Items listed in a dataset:
--

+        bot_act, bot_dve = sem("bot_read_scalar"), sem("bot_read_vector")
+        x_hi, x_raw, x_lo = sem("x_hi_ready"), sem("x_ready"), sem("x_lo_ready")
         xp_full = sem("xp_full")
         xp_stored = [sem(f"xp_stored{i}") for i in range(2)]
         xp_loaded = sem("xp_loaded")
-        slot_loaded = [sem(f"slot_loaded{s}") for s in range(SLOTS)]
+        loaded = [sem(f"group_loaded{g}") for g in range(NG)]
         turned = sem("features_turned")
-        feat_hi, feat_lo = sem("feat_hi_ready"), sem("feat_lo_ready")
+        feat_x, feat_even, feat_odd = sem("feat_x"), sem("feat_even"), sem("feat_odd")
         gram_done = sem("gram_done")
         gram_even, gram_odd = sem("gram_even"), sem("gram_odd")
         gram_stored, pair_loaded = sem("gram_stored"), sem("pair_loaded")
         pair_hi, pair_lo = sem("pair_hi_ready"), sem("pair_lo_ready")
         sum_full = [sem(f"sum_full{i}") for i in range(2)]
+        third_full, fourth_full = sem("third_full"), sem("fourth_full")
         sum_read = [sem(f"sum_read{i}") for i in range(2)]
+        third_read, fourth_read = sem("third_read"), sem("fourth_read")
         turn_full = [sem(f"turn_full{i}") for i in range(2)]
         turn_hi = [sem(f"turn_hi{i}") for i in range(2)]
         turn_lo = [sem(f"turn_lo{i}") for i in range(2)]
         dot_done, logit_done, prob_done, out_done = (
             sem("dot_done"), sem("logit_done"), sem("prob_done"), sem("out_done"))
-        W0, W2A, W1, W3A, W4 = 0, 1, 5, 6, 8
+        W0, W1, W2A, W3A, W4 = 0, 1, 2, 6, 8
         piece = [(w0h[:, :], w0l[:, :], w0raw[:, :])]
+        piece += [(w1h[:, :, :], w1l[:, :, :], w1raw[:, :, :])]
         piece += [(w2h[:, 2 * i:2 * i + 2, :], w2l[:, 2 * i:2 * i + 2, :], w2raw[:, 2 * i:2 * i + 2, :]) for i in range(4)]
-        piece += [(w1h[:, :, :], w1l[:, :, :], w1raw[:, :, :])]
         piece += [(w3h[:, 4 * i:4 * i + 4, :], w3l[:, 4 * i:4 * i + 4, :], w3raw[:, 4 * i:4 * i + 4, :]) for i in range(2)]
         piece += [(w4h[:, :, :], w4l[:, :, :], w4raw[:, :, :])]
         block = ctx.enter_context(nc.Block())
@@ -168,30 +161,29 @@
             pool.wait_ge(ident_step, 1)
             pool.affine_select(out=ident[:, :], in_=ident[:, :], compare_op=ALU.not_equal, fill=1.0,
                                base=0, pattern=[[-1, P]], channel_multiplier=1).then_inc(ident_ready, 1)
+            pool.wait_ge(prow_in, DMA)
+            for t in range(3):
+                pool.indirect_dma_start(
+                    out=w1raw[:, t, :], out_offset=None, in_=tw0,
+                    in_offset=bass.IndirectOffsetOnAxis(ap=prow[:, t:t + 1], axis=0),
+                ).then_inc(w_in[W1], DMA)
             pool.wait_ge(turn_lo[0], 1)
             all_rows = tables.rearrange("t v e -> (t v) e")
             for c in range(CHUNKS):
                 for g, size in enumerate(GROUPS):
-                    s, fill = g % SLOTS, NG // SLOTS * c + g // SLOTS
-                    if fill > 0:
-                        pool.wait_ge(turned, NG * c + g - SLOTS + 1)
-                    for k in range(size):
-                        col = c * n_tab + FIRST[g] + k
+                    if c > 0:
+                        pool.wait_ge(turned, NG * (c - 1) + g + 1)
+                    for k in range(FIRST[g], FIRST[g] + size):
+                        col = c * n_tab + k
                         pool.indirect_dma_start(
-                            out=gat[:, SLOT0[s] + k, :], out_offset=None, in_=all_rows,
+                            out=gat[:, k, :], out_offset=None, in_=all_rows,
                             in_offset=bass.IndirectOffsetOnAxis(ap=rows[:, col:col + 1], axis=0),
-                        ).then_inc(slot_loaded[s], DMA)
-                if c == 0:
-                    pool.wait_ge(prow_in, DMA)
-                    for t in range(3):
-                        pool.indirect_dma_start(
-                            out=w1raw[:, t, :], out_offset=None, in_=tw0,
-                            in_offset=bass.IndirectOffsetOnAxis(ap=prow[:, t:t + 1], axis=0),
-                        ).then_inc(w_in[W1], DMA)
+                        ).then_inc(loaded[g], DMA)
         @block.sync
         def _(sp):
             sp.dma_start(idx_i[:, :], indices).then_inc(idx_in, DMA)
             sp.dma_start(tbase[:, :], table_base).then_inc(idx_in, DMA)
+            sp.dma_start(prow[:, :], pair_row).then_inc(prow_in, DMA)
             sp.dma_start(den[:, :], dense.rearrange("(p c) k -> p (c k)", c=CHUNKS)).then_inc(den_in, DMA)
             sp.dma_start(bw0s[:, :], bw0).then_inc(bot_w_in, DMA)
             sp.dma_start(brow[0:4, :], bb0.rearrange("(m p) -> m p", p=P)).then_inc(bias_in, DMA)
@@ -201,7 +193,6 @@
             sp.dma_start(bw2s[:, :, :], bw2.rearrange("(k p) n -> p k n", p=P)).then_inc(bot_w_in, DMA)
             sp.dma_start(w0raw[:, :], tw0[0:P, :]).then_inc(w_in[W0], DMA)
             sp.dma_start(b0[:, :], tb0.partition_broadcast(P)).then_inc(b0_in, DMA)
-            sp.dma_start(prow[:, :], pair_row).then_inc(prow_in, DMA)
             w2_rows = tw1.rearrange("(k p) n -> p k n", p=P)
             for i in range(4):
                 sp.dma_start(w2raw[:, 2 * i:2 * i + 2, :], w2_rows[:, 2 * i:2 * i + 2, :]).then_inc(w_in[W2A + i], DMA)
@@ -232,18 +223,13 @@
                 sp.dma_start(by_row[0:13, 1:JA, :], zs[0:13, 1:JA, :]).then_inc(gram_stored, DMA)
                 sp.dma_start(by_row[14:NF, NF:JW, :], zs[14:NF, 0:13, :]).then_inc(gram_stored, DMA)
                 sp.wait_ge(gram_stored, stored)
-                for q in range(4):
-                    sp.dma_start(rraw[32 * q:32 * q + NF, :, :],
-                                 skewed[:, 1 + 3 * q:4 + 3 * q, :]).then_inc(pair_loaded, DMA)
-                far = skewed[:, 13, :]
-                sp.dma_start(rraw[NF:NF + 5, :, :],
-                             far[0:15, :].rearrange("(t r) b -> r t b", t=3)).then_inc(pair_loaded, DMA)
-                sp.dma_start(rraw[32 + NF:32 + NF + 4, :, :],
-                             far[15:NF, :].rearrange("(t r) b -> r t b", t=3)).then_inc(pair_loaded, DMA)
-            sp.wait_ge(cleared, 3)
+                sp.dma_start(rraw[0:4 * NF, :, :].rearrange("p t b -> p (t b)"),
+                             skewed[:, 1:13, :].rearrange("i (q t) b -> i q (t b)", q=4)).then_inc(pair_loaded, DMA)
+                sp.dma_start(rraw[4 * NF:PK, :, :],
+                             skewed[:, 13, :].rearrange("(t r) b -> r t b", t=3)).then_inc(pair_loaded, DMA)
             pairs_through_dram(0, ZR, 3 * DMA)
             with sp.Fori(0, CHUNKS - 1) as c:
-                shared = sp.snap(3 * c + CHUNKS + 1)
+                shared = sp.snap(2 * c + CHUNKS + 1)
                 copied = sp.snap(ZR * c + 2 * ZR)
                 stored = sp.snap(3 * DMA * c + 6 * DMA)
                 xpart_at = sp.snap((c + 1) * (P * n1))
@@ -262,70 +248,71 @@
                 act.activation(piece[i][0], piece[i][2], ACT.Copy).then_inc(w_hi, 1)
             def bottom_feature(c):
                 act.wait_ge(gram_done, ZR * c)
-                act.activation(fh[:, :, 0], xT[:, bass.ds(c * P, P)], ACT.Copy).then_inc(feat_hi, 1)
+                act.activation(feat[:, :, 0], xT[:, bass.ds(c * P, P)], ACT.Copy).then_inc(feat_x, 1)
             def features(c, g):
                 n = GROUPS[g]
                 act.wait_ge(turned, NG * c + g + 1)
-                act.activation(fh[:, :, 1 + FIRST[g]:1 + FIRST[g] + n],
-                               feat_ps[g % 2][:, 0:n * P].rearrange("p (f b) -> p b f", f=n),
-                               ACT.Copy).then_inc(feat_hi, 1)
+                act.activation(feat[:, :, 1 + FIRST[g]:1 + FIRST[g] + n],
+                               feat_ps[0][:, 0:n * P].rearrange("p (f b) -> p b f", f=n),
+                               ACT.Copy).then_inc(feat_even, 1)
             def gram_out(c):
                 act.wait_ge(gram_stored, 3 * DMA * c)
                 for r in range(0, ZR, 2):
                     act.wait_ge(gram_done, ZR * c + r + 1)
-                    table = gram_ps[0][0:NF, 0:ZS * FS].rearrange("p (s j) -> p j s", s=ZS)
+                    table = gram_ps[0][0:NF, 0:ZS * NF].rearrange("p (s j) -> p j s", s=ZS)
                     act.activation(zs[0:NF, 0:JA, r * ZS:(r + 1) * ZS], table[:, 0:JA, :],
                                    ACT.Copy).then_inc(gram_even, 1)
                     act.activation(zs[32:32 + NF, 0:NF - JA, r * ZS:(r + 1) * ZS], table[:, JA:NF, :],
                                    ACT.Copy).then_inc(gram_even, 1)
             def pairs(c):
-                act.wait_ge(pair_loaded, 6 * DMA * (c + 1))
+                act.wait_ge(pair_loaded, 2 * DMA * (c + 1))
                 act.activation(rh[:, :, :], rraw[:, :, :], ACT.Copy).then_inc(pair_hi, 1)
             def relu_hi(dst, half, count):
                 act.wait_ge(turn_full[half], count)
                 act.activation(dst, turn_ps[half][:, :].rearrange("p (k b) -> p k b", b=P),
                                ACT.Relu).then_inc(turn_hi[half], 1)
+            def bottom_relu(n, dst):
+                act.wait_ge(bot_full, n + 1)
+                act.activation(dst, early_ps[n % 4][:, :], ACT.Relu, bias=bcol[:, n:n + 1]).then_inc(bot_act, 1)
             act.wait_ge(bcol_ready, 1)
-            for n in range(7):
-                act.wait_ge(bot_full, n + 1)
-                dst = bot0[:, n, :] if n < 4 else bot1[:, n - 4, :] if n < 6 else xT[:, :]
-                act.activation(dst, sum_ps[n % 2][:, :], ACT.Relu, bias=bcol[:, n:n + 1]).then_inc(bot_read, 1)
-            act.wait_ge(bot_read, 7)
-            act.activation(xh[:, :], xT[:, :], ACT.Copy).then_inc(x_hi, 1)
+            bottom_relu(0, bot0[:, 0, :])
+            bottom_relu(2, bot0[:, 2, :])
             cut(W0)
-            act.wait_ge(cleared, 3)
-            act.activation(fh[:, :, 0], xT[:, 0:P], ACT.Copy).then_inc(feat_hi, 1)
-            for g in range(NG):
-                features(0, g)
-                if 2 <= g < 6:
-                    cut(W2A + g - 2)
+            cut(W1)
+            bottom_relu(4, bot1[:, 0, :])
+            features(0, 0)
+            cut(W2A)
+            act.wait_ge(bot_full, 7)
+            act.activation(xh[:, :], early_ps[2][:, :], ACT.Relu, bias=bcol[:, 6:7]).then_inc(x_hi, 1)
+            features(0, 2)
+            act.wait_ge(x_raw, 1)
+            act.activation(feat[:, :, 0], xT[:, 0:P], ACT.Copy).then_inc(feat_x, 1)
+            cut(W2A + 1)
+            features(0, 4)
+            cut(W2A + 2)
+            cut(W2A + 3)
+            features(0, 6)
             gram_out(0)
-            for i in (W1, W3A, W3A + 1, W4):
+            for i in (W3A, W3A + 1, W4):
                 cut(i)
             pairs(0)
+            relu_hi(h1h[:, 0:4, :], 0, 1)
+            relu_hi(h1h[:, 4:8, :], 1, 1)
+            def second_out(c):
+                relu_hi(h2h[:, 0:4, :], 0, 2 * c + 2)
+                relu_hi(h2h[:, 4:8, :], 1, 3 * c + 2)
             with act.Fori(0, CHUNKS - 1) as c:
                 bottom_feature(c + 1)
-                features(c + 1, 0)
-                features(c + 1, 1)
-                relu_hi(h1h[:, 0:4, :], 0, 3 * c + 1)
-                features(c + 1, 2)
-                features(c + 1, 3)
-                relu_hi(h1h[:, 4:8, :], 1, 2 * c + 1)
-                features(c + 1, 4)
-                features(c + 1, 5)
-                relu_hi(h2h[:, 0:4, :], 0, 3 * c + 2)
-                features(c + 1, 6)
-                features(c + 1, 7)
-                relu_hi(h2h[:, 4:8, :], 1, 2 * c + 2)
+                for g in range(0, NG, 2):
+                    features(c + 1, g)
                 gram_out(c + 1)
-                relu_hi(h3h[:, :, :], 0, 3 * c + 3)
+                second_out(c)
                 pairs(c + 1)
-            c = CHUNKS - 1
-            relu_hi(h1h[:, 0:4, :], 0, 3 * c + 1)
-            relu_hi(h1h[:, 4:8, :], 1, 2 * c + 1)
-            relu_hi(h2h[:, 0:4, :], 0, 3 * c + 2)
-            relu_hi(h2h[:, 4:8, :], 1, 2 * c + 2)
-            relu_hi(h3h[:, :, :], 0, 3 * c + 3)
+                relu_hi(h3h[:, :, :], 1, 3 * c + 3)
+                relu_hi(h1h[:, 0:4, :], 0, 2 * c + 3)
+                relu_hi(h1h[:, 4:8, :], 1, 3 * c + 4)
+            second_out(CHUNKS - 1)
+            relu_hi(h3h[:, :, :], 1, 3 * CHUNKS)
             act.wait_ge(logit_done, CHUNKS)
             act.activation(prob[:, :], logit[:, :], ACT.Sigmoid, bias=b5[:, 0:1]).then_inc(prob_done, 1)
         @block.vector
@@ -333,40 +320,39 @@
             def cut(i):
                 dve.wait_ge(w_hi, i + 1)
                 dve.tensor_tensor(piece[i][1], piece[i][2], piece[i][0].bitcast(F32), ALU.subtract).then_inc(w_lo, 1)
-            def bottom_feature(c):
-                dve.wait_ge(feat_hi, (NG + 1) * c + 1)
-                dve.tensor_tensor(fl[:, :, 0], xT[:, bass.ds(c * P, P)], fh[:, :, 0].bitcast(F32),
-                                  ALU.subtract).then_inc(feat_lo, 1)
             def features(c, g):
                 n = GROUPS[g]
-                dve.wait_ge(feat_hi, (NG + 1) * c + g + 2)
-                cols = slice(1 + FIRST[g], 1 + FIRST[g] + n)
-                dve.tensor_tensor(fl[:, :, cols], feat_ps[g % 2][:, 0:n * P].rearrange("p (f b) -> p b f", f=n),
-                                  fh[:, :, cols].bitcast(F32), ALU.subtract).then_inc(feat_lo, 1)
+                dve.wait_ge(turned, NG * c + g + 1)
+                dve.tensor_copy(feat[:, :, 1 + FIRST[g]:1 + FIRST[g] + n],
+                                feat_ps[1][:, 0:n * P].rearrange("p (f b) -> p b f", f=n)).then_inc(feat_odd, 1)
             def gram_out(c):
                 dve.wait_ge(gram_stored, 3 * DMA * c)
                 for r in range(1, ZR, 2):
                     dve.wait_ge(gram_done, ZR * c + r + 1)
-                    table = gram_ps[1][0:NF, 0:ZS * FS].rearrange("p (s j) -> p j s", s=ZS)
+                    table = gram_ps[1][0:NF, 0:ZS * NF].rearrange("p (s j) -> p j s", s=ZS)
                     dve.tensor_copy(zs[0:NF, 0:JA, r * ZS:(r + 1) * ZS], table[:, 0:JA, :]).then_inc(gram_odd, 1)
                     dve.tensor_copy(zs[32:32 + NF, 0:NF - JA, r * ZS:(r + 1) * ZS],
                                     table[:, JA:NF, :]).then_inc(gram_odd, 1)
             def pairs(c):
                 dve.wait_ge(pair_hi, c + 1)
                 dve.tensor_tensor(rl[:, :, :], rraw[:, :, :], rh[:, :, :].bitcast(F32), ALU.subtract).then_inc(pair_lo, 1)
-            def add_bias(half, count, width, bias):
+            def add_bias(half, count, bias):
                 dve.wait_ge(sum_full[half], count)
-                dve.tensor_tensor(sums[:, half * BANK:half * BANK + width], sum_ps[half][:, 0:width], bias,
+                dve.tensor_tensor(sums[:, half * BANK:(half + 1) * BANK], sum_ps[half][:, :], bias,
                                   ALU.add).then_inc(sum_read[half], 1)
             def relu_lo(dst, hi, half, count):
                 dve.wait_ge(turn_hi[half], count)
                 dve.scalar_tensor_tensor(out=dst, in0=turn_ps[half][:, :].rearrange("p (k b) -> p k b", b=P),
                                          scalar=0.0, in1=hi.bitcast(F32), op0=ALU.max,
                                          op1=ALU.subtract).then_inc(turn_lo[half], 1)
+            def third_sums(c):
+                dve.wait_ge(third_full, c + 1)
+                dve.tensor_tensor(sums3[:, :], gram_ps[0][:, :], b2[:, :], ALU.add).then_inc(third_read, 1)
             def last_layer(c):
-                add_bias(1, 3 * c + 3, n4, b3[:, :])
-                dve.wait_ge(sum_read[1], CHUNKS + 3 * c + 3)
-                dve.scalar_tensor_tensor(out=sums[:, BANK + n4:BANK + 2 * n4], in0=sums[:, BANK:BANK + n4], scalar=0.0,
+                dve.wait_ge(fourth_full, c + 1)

--

**Exercise**. Above are the records. Print exactly, and only, the lines from the line with "4:8, :], 1, 3 * c + 2)" to the line with "piece[i][0].bitcast(F32), ALU.subtract).then_inc(w_lo, 1)", both inclusive.

**Answer area**.
+                relu_hi(h2h[:, 4:8, :], 1, 3 * c + 2)
             with act.Fori(0, CHUNKS - 1) as c:
                 bottom_feature(c + 1)
-                features(c + 1, 0)
-                features(c + 1, 1)
-                relu_hi(h1h[:, 0:4, :], 0, 3 * c + 1)
-                features(c + 1, 2)
-                features(c + 1, 3)
-                relu_hi(h1h[:, 4:8, :], 1, 2 * c + 1)
-                features(c + 1, 4)
-                features(c + 1, 5)
-                relu_hi(h2h[:, 0:4, :], 0, 3 * c + 2)
-                features(c + 1, 6)
-                features(c + 1, 7)
-                relu_hi(h2h[:, 4:8, :], 1, 2 * c + 2)
+                for g in range(0, NG, 2):
+                    features(c + 1, g)
                 gram_out(c + 1)
-                relu_hi(h3h[:, :, :], 0, 3 * c + 3)
+                second_out(c)
                 pairs(c + 1)
-            c = CHUNKS - 1
-            relu_hi(h1h[:, 0:4, :], 0, 3 * c + 1)
-            relu_hi(h1h[:, 4:8, :], 1, 2 * c + 1)
-            relu_hi(h2h[:, 0:4, :], 0, 3 * c + 2)
-            relu_hi(h2h[:, 4:8, :], 1, 2 * c + 2)
-            relu_hi(h3h[:, :, :], 0, 3 * c + 3)
+                relu_hi(h3h[:, :, :], 1, 3 * c + 3)
+                relu_hi(h1h[:, 0:4, :], 0, 2 * c + 3)
+                relu_hi(h1h[:, 4:8, :], 1, 3 * c + 4)
+            second_out(CHUNKS - 1)
+            relu_hi(h3h[:, :, :], 1, 3 * CHUNKS)
             act.wait_ge(logit_done, CHUNKS)
             act.activation(prob[:, :], logit[:, :], ACT.Sigmoid, bias=b5[:, 0:1]).then_inc(prob_done, 1)
         @block.vector
@@ -333,40 +320,39 @@
             def cut(i):
                 dve.wait_ge(w_hi, i + 1)
                 dve.tensor_tensor(piece[i][1], piece[i][2], piece[i][0].bitcast(F32), ALU.subtract).then_inc(w_lo, 1)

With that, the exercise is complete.